» **Data provided**
┏━━
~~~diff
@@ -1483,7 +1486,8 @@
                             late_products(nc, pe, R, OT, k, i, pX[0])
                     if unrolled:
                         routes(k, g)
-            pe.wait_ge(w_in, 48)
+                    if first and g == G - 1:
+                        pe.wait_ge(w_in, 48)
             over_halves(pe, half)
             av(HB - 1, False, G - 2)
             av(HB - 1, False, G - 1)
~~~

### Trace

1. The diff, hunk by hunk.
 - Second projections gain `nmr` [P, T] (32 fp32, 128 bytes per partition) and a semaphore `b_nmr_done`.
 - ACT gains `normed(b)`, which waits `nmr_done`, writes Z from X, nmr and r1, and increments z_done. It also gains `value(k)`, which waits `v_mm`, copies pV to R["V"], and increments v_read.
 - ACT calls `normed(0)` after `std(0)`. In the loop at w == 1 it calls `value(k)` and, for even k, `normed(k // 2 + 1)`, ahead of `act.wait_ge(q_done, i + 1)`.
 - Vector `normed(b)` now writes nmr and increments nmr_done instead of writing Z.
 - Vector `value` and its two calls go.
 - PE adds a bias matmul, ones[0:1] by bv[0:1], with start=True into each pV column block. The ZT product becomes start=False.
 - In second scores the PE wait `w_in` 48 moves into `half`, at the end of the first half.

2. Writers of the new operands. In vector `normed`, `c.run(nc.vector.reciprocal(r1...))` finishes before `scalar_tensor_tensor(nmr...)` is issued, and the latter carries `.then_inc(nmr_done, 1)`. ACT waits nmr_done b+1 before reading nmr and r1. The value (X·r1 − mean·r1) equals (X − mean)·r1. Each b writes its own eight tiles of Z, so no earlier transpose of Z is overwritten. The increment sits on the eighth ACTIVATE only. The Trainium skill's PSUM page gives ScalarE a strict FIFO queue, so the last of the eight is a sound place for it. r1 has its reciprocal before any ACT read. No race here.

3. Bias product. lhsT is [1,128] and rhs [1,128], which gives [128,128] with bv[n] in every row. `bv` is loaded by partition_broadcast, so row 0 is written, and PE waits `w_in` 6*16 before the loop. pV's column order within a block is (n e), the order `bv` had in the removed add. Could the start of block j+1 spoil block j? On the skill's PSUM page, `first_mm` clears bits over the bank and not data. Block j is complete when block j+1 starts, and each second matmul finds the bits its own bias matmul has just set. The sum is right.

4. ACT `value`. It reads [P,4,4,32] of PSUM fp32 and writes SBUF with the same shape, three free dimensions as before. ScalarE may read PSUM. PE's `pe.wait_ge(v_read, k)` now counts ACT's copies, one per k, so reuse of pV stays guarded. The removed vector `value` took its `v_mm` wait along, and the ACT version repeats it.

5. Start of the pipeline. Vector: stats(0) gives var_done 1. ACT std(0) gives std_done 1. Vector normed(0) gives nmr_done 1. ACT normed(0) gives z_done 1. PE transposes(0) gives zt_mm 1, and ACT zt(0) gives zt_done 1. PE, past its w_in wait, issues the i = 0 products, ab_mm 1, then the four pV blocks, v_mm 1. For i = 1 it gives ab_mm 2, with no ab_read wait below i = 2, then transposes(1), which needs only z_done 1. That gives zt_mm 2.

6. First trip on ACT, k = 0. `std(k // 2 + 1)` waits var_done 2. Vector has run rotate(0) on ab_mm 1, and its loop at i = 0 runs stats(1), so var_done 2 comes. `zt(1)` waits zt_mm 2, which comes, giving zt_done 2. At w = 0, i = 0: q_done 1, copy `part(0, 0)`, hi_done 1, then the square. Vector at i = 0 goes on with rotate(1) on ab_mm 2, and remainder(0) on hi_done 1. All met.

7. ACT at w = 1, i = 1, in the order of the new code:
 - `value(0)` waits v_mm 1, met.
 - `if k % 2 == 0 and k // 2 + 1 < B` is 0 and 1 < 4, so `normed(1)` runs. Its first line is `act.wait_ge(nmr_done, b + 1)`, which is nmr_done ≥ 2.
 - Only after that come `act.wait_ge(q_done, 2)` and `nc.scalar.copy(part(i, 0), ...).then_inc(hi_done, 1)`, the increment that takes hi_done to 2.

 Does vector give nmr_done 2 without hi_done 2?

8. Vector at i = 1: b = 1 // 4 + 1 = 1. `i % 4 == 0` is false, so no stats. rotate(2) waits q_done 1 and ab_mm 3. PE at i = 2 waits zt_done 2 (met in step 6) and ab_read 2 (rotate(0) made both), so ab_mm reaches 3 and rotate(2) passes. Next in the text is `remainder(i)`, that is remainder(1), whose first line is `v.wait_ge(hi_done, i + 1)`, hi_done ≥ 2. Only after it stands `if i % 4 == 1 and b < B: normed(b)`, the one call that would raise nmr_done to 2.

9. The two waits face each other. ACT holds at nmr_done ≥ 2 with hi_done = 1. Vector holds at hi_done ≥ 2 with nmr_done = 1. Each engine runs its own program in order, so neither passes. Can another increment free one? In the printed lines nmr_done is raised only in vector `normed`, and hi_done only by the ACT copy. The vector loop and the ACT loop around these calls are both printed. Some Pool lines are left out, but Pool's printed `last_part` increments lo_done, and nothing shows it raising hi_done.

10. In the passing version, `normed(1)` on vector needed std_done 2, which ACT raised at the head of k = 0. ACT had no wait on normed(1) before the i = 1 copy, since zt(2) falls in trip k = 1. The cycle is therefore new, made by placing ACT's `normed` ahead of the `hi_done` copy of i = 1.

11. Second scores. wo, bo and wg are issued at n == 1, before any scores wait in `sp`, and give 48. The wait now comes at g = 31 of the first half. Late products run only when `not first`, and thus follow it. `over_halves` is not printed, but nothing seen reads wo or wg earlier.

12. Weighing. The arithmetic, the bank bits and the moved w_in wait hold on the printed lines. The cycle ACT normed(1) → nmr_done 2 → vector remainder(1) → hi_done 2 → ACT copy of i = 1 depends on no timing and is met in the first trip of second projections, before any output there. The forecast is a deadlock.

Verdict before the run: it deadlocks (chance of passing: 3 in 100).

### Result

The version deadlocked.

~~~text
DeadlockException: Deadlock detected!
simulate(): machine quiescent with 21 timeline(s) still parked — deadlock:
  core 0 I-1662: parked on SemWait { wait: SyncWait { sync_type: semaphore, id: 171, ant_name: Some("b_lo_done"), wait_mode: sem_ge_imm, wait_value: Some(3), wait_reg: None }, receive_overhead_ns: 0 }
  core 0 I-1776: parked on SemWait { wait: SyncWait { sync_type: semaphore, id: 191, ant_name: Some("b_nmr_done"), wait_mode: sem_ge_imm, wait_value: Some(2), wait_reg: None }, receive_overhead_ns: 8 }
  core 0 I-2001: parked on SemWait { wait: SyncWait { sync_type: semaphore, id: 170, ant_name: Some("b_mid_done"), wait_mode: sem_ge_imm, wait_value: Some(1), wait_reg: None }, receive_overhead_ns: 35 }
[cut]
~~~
┗━━
» **What the task asks**
Check the entries above line by line and return each one containing the word "Some".

» **Solution for this problem**
9. The two waits face each other. ACT holds at nmr_done ≥ 2 with hi_done = 1. Vector holds at hi_done ≥ 2 with nmr_done = 1. Each engine runs its own program in order, so neither passes. Can another increment free one? In the printed lines nmr_done is raised only in vector `normed`, and hi_done only by the ACT copy. The vector loop and the ACT loop around these calls are both printed. Some Pool lines are left out, but Pool's printed `last_part` increments lo_done, and nothing shows it raising hi_done.
  core 0 I-1662: parked on SemWait { wait: SyncWait { sync_type: semaphore, id: 171, ant_name: Some("b_lo_done"), wait_mode: sem_ge_imm, wait_value: Some(3), wait_reg: None }, receive_overhead_ns: 0 }
  core 0 I-1776: parked on SemWait { wait: SyncWait { sync_type: semaphore, id: 191, ant_name: Some("b_nmr_done"), wait_mode: sem_ge_imm, wait_value: Some(2), wait_reg: None }, receive_overhead_ns: 8 }
  core 0 I-2001: parked on SemWait { wait: SyncWait { sync_type: semaphore, id: 170, ant_name: Some("b_mid_done"), wait_mode: sem_ge_imm, wait_value: Some(1), wait_reg: None }, receive_overhead_ns: 35 }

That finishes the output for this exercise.